Surface Volta potential distribution of MZM-xCa. (a) 0%; (b) 0.38%; (c) 0.76%; and (d) 1.10%.

Moreover, the preferential corrosion areas were also observed at the interface positions, as shown in Figure 14. The schematic of corrosion mechanism is shown in Figure 15. When the fresh surface exposed to electrode containing corrosive ions, the Mg would immediately transfer into Mg2+ and combine with OH− to deposit Mg(OH)2 accompanied by the evolution of hydrogen (Figure 15a, Equation (4)). Prolonged the immersion time, the film layer formation and rupture were under a dynamic balance (Figure 15b, Equations (3) and (4)). Besides, the more OH− ions present in the Kokubo solution convert H2PO4− and HO42− to PO43−, and these PO43− ions can react with Ca2+ and Mg2+ in the electrolyte (Equations (6) and (7)) and result in the formation of calcium phosphate base apatite precipitations according to Equation (8). However, with further extension of the immersion time, the presence of abundant Cl− in Kokubo solution exerts the film layer more active and vulnerable to rupture (Figure 15c, Equation (4)). Besides, the defects, such as micro-cracks and vacancies, can provide diffusion channels for Cl− into film structure to react with MgO and Mg(OH)2, which accelerated the dissolution rate of the Mg substrate and caused the formation of localized corrosion (Figure 15d).

Figure 14

Preferential corrosion areas and morphologies were detected by SEM.

Figure 15

Schematic illustration of corrosion mechanism of as-studied alloys in the Kokubo solution.

4. Conclusions

Electrochemical tests and immersion results both showed that MZM-0.38 Ca has the best corrosion resistance, and yields a uniform corrosion morphology on the surface.

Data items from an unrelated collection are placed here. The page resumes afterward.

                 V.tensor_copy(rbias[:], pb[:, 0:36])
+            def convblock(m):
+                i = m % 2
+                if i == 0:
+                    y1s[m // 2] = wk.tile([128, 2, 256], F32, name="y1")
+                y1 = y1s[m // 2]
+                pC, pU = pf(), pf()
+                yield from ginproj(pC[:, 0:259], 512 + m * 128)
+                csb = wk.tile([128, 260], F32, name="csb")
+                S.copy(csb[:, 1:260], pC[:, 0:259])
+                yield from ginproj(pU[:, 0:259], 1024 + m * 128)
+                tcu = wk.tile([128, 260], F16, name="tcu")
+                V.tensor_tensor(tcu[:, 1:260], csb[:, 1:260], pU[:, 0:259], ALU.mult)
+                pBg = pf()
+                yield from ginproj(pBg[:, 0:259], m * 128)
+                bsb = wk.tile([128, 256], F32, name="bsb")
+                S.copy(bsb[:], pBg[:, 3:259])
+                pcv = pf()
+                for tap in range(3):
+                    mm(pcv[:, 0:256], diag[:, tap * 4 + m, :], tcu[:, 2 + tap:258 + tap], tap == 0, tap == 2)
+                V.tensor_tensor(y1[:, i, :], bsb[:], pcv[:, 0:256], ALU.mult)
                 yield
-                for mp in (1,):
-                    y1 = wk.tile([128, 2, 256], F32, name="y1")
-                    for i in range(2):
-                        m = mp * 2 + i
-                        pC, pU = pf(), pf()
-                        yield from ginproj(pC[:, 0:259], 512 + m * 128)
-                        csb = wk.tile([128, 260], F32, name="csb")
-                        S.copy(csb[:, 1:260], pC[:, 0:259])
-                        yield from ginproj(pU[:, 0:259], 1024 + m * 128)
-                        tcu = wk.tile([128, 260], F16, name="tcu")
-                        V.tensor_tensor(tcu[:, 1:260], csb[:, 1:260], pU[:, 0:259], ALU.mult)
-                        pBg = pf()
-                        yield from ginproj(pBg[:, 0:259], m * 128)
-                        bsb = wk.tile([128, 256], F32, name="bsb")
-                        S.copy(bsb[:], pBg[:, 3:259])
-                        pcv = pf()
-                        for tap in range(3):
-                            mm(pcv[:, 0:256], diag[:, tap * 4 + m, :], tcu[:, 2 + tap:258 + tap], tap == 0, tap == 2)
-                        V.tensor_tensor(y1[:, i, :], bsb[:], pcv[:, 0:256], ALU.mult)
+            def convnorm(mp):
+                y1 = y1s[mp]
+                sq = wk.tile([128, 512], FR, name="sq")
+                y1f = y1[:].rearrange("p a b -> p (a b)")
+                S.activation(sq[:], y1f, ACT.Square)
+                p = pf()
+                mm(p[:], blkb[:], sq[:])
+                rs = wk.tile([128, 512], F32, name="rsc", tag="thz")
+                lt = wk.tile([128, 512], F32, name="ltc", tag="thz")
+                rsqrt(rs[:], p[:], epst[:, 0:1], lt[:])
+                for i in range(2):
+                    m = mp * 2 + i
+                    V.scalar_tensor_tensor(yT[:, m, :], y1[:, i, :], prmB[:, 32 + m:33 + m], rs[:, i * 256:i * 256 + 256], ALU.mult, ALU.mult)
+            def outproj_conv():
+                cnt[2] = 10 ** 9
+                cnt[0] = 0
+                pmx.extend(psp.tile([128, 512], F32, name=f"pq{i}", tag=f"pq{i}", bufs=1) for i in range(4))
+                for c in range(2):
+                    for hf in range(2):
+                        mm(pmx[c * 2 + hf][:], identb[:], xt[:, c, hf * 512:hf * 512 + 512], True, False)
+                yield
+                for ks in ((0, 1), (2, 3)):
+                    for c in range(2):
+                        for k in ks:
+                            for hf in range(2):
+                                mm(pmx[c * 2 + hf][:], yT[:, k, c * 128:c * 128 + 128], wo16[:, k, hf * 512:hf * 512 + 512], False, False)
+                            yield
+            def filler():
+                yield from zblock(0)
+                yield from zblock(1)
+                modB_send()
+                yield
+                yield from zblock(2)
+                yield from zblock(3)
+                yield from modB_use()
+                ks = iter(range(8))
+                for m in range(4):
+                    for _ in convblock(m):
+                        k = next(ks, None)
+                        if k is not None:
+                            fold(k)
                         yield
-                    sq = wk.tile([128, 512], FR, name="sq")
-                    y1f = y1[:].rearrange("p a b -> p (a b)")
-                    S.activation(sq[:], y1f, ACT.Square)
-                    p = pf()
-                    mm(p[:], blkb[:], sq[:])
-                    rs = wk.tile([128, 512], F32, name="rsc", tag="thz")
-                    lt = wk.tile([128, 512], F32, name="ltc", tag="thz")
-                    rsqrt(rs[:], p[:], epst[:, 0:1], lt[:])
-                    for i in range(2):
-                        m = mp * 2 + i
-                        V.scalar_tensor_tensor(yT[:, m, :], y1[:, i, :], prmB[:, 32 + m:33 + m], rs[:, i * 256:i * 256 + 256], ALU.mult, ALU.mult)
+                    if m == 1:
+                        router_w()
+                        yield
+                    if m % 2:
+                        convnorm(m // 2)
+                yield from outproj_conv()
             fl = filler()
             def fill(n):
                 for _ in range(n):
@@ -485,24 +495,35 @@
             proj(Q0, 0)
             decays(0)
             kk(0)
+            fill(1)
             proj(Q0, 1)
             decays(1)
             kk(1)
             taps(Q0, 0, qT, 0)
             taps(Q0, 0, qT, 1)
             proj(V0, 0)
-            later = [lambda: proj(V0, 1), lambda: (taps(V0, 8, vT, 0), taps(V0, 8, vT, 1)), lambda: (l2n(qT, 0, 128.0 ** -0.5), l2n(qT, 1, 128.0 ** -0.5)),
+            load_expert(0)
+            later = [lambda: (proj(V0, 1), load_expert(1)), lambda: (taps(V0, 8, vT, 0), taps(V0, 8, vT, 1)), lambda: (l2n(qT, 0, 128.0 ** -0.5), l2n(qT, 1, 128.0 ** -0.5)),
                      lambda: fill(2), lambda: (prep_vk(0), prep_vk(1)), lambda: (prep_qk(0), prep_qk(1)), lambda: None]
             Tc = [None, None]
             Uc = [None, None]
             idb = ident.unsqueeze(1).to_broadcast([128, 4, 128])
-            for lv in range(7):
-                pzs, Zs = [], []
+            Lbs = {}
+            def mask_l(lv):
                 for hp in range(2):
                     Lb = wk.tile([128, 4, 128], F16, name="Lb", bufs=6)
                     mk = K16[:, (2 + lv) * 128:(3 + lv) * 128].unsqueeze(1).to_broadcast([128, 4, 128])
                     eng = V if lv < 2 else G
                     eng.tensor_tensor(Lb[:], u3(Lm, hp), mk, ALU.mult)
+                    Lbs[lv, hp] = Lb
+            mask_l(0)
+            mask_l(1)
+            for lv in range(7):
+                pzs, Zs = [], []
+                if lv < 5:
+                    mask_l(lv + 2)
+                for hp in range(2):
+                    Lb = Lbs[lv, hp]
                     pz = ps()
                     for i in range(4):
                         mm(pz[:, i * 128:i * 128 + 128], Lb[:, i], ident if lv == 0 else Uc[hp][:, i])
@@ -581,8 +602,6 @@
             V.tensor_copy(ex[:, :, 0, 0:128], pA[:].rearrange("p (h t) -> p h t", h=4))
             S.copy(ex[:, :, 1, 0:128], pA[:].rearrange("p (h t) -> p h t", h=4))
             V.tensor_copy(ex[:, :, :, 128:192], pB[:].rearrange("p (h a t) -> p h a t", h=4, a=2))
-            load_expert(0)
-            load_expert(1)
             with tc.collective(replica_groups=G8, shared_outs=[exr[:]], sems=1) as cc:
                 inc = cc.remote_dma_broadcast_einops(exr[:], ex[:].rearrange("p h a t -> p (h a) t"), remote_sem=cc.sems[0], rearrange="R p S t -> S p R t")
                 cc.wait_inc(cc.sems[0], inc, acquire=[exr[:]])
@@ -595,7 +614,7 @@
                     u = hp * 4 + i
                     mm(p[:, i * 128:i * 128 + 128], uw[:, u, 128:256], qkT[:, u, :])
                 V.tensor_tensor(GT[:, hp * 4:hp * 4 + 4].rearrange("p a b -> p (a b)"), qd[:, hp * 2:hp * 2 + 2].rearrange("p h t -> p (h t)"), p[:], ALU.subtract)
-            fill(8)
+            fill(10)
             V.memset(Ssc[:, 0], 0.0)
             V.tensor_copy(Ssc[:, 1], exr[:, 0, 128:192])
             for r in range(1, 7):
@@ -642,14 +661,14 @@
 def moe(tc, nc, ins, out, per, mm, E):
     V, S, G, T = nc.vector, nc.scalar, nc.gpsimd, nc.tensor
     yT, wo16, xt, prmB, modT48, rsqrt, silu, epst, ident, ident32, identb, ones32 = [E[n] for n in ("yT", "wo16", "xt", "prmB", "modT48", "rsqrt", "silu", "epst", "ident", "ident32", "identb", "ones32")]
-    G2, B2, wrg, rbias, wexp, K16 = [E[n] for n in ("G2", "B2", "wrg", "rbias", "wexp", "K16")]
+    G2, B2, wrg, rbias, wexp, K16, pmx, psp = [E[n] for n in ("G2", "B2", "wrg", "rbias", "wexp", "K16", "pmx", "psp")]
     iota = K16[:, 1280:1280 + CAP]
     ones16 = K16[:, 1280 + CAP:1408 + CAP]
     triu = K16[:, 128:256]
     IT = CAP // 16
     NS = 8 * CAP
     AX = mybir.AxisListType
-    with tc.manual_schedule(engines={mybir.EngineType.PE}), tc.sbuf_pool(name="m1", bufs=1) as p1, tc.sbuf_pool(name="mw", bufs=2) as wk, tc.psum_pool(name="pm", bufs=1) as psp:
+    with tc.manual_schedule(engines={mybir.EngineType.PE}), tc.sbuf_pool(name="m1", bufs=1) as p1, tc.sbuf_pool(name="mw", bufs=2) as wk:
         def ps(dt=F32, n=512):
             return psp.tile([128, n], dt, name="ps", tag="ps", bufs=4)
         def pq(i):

The improvement of corrosion resistance could be attributed to the combined effects of the suitable content of Zn/Ca dissolving in α-Mg matrix and the modification of Ca-containing compounds by homogenization treatment.

With the increase of Ca content, nucleation driving forces for the phases formation were facilitated and the microstructure was refined. However, the large volume fraction of micro-galvanic presence between α-Mg and phase accelerates the micro-galvanic corrosion.

In vitro biocompatibility tests show the MZM-xCa alloys were safe to human bone marrow mesenchymal stem cells and were promising to be utilized as implant materials in the future.